Effects of subsampling on characteristics of RNA‑seq data from triple‑negative breast cancer patients
Research output: Contribution to journal › Article › Scientific › peer-review
|Journal||Chinese Journal of Cancer|
|Publication status||Published - 8 Sep 2015|
|Publication type||A1 Journal article-refereed|
Background: Data from RNA-seq experiments provide a wealth of information about the transcriptome of an organism. However, the analysis of such data is very demanding. In this study, we aimed to establish robust analysis procedures that can be used in clinical practice. Methods: We studied RNA-seq data from triple-negative breast cancer patients. Specifically, we investigated the subsampling of RNA-seq data.
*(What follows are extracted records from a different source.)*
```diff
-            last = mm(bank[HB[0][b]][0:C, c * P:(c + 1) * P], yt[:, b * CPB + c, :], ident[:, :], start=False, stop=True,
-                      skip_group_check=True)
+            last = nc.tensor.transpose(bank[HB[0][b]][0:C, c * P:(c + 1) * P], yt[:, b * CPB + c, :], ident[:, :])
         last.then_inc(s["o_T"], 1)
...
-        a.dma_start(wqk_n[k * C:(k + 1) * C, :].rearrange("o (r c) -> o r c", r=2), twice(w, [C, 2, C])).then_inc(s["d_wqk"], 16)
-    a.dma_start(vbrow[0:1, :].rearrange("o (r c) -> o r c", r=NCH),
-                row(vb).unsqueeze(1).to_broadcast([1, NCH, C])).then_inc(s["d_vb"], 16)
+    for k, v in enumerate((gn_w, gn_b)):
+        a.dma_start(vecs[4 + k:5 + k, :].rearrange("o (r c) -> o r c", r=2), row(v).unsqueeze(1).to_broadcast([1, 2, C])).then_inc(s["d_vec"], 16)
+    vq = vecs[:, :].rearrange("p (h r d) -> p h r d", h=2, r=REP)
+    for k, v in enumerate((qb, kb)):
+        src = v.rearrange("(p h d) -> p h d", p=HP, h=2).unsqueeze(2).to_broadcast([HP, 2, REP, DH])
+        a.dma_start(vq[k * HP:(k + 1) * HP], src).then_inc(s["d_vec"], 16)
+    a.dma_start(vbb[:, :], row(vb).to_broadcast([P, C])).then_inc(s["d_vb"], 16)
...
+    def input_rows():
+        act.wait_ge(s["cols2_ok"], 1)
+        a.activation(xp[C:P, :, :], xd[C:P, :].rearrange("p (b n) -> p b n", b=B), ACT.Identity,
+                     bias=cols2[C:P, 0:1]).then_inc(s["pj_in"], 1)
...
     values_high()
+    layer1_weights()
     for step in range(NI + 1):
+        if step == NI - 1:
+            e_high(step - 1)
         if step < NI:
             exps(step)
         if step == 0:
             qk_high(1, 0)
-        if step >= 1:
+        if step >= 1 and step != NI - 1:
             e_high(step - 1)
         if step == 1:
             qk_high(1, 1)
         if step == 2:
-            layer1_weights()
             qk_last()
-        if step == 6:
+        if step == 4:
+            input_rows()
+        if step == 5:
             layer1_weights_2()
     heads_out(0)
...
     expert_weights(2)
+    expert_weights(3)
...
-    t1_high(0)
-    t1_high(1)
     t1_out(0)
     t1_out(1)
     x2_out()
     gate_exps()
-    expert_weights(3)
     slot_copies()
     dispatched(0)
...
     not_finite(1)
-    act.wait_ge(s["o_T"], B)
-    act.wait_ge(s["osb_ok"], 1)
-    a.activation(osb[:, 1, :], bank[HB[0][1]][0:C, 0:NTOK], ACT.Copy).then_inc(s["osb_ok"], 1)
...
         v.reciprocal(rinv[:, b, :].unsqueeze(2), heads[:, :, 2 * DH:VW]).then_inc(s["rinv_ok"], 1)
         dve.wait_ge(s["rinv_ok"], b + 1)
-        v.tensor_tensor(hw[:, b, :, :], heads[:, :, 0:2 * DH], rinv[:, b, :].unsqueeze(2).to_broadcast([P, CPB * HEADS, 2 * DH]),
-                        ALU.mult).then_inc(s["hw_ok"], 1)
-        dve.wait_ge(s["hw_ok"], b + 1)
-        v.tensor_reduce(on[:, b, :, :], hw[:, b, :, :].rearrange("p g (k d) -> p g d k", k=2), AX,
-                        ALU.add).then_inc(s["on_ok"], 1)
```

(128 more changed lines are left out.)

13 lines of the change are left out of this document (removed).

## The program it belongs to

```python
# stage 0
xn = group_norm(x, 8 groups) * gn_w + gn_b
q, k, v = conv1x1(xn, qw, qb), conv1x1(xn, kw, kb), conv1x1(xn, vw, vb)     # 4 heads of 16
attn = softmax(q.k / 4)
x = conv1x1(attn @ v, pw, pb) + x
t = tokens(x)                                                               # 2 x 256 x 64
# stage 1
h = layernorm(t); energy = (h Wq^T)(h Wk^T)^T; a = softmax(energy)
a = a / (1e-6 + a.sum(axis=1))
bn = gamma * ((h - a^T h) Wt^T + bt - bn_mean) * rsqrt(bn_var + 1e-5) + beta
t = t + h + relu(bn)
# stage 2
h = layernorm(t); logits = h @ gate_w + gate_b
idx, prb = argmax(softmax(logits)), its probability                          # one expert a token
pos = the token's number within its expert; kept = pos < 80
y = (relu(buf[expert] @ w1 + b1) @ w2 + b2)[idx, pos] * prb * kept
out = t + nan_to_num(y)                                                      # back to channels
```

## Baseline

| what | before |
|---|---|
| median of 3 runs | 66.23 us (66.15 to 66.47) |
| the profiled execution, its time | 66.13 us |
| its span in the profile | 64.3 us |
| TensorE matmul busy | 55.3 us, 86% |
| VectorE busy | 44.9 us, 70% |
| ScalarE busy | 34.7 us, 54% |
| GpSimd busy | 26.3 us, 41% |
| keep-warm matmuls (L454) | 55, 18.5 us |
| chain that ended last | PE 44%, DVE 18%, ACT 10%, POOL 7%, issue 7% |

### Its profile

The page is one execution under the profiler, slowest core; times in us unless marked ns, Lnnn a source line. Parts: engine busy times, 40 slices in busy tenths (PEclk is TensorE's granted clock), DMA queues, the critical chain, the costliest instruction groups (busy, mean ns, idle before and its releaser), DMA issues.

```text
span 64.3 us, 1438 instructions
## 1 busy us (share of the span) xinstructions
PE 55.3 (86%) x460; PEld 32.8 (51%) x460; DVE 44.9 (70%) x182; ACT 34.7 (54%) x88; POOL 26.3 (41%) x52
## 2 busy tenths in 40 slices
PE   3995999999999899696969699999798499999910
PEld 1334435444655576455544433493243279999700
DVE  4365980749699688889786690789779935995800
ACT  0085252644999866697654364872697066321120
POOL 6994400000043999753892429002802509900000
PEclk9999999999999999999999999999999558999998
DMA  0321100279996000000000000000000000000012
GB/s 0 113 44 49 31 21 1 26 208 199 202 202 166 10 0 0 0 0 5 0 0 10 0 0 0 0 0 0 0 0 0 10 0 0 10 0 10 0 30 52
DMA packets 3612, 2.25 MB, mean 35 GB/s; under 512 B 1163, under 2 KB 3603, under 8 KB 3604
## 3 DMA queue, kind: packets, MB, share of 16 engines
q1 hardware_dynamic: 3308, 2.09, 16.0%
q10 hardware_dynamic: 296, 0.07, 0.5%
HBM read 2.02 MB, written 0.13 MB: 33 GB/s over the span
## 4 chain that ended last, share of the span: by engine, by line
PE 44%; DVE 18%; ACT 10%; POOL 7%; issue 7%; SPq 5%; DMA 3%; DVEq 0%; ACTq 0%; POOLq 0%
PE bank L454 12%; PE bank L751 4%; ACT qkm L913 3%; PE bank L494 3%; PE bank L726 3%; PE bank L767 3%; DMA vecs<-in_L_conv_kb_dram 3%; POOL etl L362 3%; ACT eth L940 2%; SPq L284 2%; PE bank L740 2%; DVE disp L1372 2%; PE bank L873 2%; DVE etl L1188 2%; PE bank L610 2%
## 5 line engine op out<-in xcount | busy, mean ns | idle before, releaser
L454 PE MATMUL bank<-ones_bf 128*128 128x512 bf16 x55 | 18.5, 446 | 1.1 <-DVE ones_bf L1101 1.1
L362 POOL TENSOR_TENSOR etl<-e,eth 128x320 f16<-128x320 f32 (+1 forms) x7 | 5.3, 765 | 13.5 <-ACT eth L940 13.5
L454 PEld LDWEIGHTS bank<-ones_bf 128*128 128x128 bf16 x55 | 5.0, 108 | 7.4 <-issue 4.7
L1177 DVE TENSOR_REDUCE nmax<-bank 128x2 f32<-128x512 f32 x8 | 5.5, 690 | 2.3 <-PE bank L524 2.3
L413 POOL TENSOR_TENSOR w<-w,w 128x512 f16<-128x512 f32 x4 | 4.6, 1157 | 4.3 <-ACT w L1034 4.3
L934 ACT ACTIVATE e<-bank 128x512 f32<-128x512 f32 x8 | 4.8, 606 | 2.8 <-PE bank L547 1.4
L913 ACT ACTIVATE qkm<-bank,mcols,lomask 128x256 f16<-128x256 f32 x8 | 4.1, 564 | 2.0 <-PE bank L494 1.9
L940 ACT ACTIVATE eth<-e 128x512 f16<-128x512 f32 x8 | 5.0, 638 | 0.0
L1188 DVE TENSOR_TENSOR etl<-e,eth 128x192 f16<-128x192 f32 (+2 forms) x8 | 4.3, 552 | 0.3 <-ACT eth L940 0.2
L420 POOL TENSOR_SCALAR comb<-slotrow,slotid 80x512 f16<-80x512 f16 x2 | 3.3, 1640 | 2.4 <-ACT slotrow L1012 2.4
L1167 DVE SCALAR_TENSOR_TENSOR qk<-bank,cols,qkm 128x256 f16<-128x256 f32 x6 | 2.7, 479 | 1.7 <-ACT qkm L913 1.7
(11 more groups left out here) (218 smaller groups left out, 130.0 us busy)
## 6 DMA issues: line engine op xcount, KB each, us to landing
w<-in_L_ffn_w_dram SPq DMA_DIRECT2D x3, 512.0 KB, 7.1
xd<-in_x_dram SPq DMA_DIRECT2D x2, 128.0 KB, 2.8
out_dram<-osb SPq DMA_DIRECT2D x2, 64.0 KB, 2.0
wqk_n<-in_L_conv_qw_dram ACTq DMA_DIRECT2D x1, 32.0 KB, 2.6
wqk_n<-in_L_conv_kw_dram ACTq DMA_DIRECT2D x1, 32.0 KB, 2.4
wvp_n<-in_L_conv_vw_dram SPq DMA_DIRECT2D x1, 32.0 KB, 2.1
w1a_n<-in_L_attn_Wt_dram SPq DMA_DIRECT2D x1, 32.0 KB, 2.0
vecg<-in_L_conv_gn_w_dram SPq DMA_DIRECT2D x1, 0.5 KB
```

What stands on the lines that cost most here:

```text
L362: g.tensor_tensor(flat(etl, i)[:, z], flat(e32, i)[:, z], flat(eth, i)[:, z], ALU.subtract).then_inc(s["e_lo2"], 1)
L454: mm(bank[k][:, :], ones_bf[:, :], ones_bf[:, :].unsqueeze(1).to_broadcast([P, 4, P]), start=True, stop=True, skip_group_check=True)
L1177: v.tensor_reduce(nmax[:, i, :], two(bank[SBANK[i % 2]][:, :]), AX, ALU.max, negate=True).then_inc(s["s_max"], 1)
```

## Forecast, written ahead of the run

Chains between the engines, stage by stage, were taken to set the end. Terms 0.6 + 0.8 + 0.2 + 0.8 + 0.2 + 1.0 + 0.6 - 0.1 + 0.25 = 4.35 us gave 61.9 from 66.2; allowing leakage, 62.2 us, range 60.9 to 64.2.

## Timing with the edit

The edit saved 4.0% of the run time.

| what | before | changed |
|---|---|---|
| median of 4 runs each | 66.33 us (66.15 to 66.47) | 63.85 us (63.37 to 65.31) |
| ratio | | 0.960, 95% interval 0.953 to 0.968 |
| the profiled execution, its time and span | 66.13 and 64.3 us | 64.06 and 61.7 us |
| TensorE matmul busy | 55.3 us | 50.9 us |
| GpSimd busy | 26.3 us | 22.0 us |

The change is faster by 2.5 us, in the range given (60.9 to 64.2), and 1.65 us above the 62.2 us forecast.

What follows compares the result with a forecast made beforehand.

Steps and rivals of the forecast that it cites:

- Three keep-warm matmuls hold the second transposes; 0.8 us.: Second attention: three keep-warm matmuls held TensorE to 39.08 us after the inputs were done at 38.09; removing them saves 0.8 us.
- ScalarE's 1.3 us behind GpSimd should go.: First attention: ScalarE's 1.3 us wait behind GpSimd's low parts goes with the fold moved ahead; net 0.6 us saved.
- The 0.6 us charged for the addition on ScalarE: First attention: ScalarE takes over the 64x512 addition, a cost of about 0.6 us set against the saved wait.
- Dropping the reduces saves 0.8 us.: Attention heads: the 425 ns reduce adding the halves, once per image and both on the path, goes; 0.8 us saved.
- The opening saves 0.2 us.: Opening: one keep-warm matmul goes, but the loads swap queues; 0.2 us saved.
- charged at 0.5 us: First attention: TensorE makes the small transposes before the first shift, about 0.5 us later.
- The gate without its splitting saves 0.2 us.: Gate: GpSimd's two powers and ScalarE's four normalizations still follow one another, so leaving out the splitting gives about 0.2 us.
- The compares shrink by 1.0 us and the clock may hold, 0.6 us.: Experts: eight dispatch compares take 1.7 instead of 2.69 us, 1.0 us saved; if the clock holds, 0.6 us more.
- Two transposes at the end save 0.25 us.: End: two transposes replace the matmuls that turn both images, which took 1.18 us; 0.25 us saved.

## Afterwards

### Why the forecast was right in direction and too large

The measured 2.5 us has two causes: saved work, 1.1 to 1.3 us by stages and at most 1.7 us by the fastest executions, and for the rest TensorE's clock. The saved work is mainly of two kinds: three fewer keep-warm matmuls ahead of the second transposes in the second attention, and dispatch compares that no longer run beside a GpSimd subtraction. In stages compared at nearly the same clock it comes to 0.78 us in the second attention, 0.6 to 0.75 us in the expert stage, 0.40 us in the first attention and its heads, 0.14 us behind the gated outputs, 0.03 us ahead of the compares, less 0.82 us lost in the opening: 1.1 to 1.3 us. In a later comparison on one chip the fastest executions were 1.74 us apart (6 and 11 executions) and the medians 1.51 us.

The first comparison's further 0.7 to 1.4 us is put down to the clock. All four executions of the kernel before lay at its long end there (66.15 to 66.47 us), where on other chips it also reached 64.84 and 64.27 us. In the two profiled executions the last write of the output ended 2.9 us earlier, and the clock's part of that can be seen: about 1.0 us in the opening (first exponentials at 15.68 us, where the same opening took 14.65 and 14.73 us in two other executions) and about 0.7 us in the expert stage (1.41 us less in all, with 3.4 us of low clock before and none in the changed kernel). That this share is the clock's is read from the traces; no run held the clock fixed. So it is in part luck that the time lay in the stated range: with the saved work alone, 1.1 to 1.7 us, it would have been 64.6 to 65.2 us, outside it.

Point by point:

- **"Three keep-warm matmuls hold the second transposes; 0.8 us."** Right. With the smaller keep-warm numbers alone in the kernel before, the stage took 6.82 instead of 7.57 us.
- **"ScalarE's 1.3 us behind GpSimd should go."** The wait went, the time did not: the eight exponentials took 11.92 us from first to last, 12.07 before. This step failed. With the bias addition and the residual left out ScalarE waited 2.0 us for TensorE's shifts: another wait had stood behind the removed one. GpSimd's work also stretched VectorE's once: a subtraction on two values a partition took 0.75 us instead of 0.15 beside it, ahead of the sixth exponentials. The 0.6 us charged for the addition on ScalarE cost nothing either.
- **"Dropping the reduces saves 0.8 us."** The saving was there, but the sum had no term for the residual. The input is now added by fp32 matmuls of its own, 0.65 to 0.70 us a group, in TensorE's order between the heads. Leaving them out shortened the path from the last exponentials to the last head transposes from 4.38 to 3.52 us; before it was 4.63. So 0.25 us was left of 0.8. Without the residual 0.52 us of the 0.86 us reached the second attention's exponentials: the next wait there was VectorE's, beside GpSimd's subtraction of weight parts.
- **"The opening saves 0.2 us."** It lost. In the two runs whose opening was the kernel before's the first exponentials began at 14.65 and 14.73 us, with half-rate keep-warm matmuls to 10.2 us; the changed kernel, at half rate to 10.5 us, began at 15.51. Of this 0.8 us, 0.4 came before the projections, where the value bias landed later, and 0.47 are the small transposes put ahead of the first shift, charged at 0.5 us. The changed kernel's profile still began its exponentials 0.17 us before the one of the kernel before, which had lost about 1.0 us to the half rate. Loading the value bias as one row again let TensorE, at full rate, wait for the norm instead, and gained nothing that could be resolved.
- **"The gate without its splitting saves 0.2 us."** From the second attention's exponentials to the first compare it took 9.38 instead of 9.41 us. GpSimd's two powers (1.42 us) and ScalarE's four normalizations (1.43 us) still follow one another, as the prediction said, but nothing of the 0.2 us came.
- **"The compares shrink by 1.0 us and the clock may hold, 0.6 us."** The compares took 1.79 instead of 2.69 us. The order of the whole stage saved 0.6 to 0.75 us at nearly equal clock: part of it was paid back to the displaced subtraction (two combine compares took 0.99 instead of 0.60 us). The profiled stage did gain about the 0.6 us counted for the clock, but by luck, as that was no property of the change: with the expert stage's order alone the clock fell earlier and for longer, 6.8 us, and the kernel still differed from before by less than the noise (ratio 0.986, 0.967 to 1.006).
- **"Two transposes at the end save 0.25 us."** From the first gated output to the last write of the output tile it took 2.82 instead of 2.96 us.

Results: The main results of our investigations are as follows: (1) the subsampling of RNA-seq data gave biologically realistic simulations of sequencing experiments with smaller sequencing depth but not direct scaling of count matrices; (2) the saturation of results required an average sequencing depth larger than 32 million reads and an individual sequencing depth larger than 46 million reads; and (3) for an abrogated feature selection, higher moments of the distribution of all expressed genes had a higher sensitivity for signal detection than the corresponding mean values. Conclusions: Our results reveal important characteristics of RNA-seq data that must be understood before one can apply such an approach to translational medicine.